Gradual-typing was practice and hints. Like gradual typing, gradual spec'ing could be an iterative and kind of parallel annotated representation, ignored by the main runtime unless called for, and ignored by developers that aren't interested in it. But when there's enough of it to hit some kind of critical mass, then it's suddenly very powerful and lots of very interesting stuff is possible

mutkach•1mo ago
I certainly hope so.

I wonder, what is the actual blocker right now? I'd assume that LLMs are still not very good with specifications and verifcation languages? Anyone tried Datalog, TLA+, etc. with LLMs? I suppose that Gemini was specifically trained on Lean. Or at least some IMO-finetuned fork of it. Anyhow, there's probably a large Lean dataset collected somewhere in Deepmind servers, but that's not certification applicable necessarily, I think?

> AI also creates a need to formally verify more software: rather than having humans review AI-generated code, I’d much rather have the AI prove to me that the code it has generated is correct.

At RL stage LLMs could game the training*, proving easier invariants then actually expected (the proof is correct and possibly short - means positive reward). It would take additional care it to set it up right.

* I mean, if you set it to generate a code AND a proof to it.

lukeasrodgers•1mo ago
I would like this to be true, but am a bit skeptical.

I am what the article calls an "industrial software engineer" and I work on "low- to medium-assurance" projects, but have used various formal methods (alloy and TLA+) in my work to prevent and discover bugs.

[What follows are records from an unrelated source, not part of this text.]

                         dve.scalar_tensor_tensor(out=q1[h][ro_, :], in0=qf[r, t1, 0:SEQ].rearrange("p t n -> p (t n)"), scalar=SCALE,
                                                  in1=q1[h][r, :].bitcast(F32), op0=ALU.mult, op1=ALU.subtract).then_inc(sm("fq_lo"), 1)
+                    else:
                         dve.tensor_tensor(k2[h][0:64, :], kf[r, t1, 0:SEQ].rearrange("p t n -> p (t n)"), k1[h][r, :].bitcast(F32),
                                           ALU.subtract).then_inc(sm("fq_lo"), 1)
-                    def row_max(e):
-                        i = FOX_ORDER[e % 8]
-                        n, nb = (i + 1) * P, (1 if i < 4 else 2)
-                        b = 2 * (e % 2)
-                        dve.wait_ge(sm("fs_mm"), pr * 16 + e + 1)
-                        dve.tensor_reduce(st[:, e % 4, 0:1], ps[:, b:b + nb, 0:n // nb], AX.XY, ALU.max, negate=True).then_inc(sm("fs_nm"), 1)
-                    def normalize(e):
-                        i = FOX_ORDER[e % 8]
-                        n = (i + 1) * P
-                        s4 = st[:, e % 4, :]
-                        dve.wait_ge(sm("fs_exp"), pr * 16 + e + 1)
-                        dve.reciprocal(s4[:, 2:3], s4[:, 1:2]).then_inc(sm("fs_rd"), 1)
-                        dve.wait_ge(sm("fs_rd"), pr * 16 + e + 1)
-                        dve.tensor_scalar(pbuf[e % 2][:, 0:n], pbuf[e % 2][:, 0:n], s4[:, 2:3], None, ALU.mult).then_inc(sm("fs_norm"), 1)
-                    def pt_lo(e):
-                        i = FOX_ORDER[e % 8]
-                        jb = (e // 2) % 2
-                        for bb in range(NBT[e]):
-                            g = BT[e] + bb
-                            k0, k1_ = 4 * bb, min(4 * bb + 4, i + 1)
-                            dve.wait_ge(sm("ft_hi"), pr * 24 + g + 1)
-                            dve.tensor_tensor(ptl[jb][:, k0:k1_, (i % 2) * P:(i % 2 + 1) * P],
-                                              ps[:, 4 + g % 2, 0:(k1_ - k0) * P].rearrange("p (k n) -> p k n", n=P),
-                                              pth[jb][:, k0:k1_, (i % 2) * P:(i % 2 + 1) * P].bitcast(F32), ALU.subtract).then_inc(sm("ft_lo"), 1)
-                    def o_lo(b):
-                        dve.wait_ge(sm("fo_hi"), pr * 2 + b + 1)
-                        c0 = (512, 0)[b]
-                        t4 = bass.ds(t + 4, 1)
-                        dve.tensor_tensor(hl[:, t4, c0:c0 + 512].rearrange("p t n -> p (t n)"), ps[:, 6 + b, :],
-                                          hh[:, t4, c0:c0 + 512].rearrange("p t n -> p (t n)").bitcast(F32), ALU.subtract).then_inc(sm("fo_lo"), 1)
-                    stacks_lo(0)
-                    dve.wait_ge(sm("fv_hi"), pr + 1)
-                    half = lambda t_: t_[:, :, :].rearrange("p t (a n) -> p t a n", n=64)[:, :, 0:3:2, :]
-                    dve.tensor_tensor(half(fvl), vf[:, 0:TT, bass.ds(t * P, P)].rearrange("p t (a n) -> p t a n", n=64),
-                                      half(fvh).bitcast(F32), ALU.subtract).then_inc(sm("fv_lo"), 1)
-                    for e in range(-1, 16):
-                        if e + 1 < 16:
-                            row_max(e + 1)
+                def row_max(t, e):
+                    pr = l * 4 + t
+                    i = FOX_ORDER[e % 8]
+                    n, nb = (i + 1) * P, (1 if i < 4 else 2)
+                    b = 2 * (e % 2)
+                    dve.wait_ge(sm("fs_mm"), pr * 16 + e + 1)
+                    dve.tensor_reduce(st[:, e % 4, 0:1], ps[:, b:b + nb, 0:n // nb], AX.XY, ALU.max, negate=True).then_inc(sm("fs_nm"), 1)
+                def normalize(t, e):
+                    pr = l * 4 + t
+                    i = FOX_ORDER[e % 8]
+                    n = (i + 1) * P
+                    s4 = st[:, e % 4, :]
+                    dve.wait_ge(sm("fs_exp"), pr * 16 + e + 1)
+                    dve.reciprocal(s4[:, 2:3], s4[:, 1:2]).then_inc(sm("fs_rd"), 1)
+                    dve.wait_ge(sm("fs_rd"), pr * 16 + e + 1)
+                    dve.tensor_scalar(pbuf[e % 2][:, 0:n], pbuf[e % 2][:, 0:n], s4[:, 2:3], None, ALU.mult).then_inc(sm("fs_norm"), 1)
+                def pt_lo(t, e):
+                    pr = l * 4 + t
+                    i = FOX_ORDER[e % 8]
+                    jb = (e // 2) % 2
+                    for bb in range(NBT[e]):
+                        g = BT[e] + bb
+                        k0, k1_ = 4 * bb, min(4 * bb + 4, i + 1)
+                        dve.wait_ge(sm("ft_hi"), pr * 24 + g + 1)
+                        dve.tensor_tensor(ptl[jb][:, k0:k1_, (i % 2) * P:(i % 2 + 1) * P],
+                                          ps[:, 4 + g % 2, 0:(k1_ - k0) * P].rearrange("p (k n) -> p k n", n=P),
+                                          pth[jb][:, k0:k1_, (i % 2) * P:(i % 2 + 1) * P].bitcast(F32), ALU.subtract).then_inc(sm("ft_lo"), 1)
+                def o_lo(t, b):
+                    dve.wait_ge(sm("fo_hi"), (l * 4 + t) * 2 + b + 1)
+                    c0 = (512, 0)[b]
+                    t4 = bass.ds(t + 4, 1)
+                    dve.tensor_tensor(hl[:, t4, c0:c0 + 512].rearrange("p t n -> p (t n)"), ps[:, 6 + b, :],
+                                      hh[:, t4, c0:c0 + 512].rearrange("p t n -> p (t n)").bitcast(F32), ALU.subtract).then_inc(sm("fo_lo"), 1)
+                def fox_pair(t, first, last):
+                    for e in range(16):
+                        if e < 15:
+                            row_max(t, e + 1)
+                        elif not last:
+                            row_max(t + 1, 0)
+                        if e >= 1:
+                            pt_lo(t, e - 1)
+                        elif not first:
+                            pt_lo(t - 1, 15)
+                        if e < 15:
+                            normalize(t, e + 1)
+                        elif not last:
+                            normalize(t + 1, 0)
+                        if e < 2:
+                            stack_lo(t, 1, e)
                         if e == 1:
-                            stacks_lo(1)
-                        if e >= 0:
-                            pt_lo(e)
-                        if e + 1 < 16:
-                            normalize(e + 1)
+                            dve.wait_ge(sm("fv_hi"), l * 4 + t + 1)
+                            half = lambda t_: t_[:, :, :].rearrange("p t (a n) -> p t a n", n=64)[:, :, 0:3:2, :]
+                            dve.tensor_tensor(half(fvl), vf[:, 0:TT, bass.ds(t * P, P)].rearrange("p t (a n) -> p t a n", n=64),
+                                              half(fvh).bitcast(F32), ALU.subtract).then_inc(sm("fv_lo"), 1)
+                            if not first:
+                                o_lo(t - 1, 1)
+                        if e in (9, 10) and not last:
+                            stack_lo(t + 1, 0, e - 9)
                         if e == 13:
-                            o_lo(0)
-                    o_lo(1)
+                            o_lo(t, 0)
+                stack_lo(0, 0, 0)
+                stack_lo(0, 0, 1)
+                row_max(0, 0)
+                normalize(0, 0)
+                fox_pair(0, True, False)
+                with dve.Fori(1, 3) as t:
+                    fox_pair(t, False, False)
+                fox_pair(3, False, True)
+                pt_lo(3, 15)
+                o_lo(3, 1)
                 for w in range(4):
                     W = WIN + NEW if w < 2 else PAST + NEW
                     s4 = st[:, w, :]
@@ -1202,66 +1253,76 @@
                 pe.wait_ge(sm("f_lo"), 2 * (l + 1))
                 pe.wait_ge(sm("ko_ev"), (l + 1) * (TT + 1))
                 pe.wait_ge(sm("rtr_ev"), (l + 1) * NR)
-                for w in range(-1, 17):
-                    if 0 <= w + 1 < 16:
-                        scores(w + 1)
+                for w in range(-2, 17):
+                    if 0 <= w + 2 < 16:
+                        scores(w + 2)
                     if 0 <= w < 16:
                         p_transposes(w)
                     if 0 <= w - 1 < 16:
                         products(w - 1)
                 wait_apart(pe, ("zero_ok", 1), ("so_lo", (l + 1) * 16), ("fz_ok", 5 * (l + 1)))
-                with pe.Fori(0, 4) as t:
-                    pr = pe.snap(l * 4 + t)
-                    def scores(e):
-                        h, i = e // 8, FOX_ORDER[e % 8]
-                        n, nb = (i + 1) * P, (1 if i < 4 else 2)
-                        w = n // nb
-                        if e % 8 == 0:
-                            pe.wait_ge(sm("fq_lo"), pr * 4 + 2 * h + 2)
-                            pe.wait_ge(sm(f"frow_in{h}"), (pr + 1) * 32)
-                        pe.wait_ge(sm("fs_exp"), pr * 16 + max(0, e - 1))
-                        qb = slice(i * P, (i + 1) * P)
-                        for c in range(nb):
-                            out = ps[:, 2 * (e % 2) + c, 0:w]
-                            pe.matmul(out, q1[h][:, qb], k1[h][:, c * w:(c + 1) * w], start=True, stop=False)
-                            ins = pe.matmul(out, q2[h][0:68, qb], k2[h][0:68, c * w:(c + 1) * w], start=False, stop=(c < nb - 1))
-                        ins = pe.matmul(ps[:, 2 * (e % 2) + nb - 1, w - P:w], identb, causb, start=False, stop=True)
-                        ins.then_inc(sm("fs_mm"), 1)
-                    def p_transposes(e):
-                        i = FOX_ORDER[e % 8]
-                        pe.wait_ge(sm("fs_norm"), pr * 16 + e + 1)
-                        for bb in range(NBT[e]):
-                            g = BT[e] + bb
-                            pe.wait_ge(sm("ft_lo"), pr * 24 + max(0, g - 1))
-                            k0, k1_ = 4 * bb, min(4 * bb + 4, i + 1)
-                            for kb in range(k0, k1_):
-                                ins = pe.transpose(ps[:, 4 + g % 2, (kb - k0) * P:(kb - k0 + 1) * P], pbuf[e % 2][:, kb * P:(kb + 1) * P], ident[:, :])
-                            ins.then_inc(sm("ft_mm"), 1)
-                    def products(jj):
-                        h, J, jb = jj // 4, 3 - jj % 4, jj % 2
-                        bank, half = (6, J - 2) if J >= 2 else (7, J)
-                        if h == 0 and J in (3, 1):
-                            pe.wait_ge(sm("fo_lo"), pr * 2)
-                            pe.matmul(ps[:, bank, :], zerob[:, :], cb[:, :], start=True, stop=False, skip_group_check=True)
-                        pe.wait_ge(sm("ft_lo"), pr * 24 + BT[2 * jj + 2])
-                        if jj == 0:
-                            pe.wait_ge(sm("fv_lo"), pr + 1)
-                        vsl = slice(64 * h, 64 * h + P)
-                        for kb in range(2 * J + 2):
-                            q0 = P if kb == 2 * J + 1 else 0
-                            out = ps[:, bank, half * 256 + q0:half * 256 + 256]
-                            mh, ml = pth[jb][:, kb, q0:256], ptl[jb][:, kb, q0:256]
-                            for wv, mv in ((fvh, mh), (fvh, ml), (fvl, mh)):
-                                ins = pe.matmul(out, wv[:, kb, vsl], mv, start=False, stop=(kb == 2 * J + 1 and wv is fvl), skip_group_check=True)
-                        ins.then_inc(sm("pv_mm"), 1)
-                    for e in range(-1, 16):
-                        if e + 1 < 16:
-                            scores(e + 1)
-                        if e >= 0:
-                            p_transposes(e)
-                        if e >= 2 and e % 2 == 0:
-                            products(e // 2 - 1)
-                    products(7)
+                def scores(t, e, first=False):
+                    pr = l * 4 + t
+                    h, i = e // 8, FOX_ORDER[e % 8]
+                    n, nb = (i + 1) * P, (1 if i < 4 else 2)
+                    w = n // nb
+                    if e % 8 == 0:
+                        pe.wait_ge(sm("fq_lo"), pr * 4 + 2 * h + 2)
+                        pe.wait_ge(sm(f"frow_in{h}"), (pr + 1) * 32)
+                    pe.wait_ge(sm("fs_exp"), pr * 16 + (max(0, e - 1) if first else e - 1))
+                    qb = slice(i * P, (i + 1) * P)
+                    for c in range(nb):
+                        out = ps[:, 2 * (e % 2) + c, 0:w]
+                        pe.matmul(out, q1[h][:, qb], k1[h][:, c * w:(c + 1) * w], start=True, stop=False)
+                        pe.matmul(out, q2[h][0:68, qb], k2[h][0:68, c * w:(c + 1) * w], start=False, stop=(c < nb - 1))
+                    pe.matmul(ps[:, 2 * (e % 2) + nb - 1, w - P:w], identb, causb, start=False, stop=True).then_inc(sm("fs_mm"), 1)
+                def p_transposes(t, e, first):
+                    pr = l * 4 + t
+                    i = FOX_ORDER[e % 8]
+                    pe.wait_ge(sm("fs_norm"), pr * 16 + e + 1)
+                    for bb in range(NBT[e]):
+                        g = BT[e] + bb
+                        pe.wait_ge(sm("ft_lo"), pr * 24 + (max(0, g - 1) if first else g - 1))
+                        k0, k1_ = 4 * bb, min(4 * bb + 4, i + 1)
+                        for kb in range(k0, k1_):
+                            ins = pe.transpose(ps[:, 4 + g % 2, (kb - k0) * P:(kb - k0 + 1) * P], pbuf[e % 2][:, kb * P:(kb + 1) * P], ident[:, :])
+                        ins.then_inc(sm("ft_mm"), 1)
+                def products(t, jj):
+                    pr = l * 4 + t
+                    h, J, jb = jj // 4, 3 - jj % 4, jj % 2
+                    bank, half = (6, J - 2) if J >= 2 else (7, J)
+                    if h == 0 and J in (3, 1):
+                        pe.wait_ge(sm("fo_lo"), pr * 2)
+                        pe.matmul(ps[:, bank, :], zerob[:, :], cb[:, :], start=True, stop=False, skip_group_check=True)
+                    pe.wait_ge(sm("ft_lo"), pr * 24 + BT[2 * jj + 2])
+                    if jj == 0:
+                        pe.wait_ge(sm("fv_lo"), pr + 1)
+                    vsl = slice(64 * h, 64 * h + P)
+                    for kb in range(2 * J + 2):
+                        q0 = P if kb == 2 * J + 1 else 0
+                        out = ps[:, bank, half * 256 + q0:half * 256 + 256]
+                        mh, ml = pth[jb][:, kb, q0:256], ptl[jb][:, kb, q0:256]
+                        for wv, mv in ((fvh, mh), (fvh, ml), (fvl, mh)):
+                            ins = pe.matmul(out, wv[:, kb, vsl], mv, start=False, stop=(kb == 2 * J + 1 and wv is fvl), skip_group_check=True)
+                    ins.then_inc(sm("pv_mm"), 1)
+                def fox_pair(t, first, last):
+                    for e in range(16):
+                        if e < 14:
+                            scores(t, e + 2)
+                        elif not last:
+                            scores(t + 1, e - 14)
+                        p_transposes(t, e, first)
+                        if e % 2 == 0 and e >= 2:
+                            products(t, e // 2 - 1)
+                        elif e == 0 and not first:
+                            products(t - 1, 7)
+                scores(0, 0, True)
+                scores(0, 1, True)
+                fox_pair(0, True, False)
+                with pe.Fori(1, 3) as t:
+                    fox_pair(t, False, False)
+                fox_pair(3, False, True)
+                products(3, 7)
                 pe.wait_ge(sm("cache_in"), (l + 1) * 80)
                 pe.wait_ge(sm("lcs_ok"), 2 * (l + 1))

I've experimented with using LLMs to generate both Alloy and TLA+ a couple times over the past years, and the problems I see are:

- They have gotten better over the last few years, but still can only produce useful results in the hands of someone who is moderately competent. Becoming moderately competent requires many hours of investment in these tools, and you will lose much of this competence if you don't keep it up. For example, I can still read TLA+ and Pluscal but can't write them without lots of referring to the docs because I only write them like once or twice a year.

- They suffer even more from GIGO than other aspects of software development. If you can't really rigorously define your problem you will get a bad model/output that only gives you false confidence. A large part of the value of doing formal methods is building the muscle for thinking rigorously. Hillel Wayne says this in several places, that doing enough TLA+ (e.g.) work gives you a much better innate sense for where there will be race conditions.

- There will still be a cultural and technical problems with integrating formal methods, and their artifacts, into the rest of your codebase and team. For example, how do you prevent drift? Will you have a CI automation that uses an LLM to detect when the spec has diverged from the code?

I'm not saying it is impossible that this will happen, and I would love to be wrong, but the general tendency I see with LLM use is to make software developers less intimately familiar with their tools, and less invested in deeply understanding their code. That bodes ill for formal methods even more than regular programming.

mutkach•1mo ago
What would you suggest as a reference problem (a benchmark of sorts) to try to play with formal methods for someone with just a bit of formal verification background but not in the field of software verification? Can you suggest some helpful materials?

I've come across TLA+ multiple times, but it seems it was more targeted towards distributed systems (Lamport being the creator, that makes sense). Is it correct, that it would be useless in other domains?